Segment Start: Data provided
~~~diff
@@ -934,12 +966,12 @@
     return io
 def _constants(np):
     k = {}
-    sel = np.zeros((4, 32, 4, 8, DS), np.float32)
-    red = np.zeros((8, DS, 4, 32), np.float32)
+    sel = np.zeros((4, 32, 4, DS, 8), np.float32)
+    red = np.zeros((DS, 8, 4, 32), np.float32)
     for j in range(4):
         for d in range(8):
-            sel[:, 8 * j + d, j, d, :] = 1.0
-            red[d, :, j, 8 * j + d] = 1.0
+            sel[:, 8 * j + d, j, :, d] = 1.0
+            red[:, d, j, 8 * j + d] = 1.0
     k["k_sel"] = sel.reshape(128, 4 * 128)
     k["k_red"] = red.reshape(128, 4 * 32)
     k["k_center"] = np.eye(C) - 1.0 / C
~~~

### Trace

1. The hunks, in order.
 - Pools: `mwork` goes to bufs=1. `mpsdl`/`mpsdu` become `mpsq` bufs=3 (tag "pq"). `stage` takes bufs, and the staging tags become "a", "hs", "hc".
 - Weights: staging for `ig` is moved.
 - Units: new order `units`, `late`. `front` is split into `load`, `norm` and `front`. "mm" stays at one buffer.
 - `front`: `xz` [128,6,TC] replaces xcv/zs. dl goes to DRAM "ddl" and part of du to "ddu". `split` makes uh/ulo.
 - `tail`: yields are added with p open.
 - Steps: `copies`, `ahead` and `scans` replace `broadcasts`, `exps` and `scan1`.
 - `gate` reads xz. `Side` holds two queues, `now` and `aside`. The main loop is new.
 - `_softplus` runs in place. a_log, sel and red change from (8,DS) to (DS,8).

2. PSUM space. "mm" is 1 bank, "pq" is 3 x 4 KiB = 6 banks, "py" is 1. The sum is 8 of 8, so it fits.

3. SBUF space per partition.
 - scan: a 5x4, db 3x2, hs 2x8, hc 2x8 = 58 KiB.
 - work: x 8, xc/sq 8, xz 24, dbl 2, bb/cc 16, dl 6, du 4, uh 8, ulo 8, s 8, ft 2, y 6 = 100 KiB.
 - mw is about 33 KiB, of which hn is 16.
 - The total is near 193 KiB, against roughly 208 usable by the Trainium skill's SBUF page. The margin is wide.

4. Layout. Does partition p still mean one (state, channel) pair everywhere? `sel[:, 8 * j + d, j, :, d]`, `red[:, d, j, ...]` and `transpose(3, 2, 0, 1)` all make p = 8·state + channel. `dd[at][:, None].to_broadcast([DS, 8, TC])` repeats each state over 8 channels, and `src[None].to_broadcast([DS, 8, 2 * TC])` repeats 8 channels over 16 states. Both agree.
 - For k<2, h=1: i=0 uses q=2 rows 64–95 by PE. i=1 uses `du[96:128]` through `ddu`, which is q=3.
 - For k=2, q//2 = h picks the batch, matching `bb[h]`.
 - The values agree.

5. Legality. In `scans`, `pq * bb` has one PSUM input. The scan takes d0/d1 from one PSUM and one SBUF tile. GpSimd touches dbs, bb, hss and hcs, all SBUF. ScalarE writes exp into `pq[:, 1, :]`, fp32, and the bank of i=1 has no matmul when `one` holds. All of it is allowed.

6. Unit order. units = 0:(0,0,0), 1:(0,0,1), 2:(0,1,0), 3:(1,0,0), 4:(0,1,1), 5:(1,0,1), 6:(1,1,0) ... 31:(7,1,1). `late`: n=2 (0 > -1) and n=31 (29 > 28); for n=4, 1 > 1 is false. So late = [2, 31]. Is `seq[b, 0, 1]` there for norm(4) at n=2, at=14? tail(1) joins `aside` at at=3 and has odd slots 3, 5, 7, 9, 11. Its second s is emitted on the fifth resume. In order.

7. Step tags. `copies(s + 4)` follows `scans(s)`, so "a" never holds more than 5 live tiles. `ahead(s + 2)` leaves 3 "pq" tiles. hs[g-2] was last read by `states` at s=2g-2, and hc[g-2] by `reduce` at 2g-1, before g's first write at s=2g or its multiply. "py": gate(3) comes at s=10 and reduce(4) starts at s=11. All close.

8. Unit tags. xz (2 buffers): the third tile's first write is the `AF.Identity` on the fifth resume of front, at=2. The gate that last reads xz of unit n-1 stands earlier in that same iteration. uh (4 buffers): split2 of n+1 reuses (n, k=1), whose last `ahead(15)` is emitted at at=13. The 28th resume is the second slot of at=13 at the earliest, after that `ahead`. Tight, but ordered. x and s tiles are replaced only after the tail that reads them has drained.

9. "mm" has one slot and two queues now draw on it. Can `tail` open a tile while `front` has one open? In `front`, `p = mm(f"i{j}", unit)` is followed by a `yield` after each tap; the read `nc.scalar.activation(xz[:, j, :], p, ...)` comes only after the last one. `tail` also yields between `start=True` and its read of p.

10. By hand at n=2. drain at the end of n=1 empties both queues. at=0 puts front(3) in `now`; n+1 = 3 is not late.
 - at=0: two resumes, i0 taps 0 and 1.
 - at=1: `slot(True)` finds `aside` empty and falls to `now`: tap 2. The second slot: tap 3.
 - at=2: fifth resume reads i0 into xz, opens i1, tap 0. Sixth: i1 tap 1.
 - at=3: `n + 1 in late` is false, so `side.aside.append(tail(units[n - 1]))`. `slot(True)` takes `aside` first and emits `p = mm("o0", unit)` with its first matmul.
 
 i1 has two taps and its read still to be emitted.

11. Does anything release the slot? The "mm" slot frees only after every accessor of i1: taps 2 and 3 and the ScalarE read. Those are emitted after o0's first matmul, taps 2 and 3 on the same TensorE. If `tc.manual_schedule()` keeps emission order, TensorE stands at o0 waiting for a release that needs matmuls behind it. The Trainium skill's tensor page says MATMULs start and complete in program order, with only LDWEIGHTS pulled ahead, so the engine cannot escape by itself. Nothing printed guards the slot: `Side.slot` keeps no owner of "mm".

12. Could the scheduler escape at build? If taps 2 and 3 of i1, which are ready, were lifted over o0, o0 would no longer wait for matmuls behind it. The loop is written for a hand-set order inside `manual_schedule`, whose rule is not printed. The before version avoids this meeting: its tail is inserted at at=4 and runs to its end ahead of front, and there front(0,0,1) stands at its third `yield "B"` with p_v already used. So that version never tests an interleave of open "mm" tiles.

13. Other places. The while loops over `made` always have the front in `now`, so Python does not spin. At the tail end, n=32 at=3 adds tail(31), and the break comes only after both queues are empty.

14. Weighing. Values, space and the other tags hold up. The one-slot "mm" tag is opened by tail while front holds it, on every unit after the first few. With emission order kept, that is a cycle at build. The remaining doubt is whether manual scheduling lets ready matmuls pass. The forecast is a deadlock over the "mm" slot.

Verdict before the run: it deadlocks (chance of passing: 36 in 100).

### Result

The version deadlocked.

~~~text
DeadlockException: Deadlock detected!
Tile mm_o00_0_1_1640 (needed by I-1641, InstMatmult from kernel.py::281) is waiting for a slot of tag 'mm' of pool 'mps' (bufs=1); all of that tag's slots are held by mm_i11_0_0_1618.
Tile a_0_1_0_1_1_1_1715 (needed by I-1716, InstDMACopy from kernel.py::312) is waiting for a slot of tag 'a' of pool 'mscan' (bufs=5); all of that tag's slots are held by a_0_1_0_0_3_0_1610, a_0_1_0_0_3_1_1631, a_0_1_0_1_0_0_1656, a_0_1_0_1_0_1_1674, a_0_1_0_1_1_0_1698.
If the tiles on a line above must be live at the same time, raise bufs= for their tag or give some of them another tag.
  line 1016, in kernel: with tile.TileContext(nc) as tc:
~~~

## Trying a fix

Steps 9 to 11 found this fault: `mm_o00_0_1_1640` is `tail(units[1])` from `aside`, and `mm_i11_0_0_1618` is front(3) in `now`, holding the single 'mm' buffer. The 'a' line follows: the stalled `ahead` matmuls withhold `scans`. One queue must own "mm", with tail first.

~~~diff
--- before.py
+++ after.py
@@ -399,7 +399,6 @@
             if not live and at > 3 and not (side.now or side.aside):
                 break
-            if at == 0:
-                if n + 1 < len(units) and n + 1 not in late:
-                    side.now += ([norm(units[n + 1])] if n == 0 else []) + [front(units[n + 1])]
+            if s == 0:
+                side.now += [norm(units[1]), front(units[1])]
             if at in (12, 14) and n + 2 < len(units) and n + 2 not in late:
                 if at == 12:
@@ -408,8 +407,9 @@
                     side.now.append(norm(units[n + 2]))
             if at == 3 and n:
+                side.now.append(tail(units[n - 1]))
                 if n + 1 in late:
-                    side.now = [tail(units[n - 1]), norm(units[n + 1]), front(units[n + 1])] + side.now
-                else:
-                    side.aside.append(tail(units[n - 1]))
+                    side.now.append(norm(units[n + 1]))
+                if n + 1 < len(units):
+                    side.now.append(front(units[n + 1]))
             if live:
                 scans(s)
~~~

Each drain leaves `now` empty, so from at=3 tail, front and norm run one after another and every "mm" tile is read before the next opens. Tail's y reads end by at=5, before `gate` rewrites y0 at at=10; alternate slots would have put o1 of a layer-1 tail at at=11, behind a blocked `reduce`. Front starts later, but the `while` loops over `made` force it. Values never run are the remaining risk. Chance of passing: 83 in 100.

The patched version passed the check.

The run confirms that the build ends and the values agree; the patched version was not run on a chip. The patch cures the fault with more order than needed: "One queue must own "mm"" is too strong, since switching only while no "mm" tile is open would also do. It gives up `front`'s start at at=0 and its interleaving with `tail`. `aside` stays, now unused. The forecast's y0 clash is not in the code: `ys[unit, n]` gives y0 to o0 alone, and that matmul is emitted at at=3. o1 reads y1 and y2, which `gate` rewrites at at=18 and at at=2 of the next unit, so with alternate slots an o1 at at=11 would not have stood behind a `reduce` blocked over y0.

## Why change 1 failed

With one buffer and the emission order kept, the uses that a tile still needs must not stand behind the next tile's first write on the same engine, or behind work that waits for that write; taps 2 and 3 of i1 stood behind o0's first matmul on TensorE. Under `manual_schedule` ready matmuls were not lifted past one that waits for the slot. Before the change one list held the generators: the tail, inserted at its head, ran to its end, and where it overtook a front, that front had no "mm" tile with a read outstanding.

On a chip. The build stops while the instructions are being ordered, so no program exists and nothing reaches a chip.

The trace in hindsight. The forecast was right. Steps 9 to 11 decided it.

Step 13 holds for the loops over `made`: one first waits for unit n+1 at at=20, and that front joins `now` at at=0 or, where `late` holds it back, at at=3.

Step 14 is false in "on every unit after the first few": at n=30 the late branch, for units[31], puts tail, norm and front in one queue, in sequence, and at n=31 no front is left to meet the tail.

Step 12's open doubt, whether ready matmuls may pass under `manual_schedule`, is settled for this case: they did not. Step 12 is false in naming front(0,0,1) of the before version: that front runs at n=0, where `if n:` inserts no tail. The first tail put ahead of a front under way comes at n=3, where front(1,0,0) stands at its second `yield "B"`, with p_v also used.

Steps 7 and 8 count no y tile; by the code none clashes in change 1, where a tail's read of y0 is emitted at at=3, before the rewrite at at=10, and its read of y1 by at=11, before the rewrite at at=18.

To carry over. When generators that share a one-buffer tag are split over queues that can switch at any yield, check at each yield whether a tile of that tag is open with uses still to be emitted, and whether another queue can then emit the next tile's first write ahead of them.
Segment End: Data provided
What are the lines, exactly as written above, from the line with "- at=0: two resumes, i0 taps 0 and 1." to the line with "- at=2: fifth", both included? Output only those.

 - at=0: two resumes, i0 taps 0 and 1.
 - at=1: `slot(True)` finds `aside` empty and falls to `now`: tap 2. The second slot: tap 3.
 - at=2: fifth resume reads i0 into xz, opens i1, tap 0. Sixth: i1 tap 1.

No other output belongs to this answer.